Qualcuno l’ha costruito male,
risparmiando su tutto, dai pezzi alla manodopera. Ci ha caricato sopra una
quantità di gente, tutta in qualche modo costretta a lavorarci o viverci. Alle
prime falle, questo qualcuno ha pensato bene di ripararle prendendo dei pezzi da
altre parti della chiglia. Ogni volta che riparava, aumentava la fragilità
complessiva, ma al tizio non interessava, l’importante era continuare a
navigare, speculando e arricchendosi su tutti, dai marinai ai passeggeri.

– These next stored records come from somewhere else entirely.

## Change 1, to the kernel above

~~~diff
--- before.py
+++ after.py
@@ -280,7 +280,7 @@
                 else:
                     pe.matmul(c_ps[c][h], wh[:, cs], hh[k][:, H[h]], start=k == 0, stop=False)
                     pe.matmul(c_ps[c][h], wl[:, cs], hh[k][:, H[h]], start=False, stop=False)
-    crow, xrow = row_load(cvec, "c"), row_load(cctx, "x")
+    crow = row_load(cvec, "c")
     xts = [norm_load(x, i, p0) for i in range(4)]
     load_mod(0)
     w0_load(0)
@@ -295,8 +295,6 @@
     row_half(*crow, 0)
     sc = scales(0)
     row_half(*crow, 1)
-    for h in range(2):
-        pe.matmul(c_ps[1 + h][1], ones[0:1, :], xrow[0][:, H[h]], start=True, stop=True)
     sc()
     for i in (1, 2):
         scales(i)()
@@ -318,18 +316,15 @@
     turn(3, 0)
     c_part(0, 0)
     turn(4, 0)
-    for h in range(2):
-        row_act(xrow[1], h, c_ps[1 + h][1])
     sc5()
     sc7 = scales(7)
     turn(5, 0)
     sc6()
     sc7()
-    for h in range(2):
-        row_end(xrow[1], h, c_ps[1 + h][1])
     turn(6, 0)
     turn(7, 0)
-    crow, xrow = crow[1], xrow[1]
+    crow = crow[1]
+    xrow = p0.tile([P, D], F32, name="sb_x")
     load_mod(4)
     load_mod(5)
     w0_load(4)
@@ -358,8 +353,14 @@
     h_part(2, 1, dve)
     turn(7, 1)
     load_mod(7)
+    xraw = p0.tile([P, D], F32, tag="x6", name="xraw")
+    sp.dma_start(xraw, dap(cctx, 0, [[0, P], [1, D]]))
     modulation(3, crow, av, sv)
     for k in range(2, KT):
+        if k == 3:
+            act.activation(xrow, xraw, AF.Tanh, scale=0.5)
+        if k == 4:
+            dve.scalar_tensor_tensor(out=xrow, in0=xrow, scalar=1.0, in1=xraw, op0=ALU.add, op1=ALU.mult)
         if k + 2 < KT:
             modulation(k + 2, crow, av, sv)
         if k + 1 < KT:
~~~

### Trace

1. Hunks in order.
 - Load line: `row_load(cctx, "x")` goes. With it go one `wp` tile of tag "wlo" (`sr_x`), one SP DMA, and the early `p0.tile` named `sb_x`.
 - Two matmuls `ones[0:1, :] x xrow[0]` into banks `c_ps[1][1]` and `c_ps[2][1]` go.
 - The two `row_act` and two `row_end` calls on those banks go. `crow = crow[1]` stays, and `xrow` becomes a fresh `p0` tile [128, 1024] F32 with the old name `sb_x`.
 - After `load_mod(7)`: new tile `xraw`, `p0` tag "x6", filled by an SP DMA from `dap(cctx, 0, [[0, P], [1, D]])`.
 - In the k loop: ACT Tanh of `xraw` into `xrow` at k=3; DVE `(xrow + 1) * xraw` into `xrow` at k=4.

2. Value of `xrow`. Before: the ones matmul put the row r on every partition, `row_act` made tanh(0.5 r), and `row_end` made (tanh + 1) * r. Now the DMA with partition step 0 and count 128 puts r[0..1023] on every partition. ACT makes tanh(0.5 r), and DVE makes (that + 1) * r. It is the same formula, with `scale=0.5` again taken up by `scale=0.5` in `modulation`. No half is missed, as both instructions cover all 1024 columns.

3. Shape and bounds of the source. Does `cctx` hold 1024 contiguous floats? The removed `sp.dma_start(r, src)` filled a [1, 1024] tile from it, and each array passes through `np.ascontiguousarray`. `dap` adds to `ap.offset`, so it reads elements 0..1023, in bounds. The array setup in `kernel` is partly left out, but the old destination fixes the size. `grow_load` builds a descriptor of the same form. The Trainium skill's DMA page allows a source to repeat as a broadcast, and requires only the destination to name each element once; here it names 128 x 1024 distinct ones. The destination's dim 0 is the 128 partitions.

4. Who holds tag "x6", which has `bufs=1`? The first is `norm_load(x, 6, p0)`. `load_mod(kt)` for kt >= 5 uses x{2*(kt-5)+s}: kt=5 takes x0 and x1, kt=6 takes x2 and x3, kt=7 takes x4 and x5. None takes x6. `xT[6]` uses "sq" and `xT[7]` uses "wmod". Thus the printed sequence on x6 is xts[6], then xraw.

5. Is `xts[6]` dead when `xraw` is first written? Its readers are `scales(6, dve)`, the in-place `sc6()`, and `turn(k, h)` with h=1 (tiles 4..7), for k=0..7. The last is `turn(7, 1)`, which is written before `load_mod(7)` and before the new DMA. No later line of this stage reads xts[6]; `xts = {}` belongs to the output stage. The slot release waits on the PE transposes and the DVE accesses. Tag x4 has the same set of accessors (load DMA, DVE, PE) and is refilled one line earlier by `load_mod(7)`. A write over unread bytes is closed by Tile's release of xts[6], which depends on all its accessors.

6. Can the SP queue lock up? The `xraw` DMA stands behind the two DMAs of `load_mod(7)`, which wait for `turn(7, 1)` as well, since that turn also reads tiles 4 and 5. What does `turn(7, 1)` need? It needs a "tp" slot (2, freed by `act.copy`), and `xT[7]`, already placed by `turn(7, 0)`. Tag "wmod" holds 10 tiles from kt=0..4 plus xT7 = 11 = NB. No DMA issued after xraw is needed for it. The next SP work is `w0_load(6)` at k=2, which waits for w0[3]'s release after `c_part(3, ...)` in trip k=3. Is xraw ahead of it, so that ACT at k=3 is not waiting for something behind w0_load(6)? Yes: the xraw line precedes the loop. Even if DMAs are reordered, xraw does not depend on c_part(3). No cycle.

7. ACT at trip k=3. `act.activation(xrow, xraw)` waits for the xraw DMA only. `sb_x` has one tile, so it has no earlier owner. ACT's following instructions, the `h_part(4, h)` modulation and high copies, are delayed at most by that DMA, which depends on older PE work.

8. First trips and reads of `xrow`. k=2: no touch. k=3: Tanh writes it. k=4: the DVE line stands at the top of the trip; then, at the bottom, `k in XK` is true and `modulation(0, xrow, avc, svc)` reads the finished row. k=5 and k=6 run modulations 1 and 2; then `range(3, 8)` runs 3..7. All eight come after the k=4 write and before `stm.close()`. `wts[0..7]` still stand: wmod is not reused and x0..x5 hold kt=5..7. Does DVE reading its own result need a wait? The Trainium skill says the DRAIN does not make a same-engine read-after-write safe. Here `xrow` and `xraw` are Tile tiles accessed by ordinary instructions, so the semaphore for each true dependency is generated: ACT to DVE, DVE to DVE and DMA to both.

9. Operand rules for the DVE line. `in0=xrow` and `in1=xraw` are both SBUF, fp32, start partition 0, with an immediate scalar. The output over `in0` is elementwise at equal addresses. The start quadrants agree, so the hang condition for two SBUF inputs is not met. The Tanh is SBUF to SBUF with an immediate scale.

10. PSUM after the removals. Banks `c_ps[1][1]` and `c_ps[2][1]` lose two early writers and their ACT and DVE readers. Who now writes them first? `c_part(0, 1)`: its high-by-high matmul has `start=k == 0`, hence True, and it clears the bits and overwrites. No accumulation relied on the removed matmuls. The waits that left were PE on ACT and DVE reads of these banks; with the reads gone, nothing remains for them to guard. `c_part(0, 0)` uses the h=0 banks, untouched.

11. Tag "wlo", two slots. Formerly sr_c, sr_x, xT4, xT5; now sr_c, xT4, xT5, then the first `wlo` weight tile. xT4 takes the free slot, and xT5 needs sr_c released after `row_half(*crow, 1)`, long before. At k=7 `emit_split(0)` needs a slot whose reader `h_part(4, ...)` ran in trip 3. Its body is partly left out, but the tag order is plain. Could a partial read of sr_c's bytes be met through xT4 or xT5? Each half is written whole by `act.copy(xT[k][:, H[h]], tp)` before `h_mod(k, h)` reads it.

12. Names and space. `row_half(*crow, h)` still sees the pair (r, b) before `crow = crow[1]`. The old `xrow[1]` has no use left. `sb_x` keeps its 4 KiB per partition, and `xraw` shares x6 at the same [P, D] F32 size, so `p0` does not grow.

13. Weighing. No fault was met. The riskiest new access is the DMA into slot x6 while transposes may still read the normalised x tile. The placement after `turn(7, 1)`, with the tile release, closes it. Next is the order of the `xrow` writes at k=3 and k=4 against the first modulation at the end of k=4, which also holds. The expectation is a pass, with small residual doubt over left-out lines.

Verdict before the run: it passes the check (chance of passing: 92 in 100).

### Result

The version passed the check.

A un
certo punto il Titanic inizia a collassare, il tizio e altri stronzi come lui
non solo si buttano sulle scialuppe scacciando gli altri, accusano passeggeri e
lavoratori che è colpa loro, sono troppi, è pure un po’ giusto che muoiano e,
ciliegina sulla torta, prima di salire sulle scialuppe si affannano anche a
sfasciare ulteriori pezzi di chiglia, contando di vendere un po’ di ferraglia a
qualcuno, dopo la bufera.
Sperano,
gli stronzi, di sopravvivere sempre, di restare sempre a galla rispettando la
loro natura;
sperano quindi, dopo l’ennesimo naufragio, di trovare ancora qualcuno a cui
vendere la loro paccottiglia. Ma un dopo, e un qualcuno, per loro potrebbero non
esserci; prima che il naufragio si compia la gente sulla nave potrebbe decidere
di buttarli a mare, oppure potrebbero sbarcare in un posto dove sanno benissimo
com’è andata e fanno loro pagare tutto, fino all’ultimo
centesimo.
Insomma, in questa storia, e nella
Storia, come sempre, il futuro non è scritto!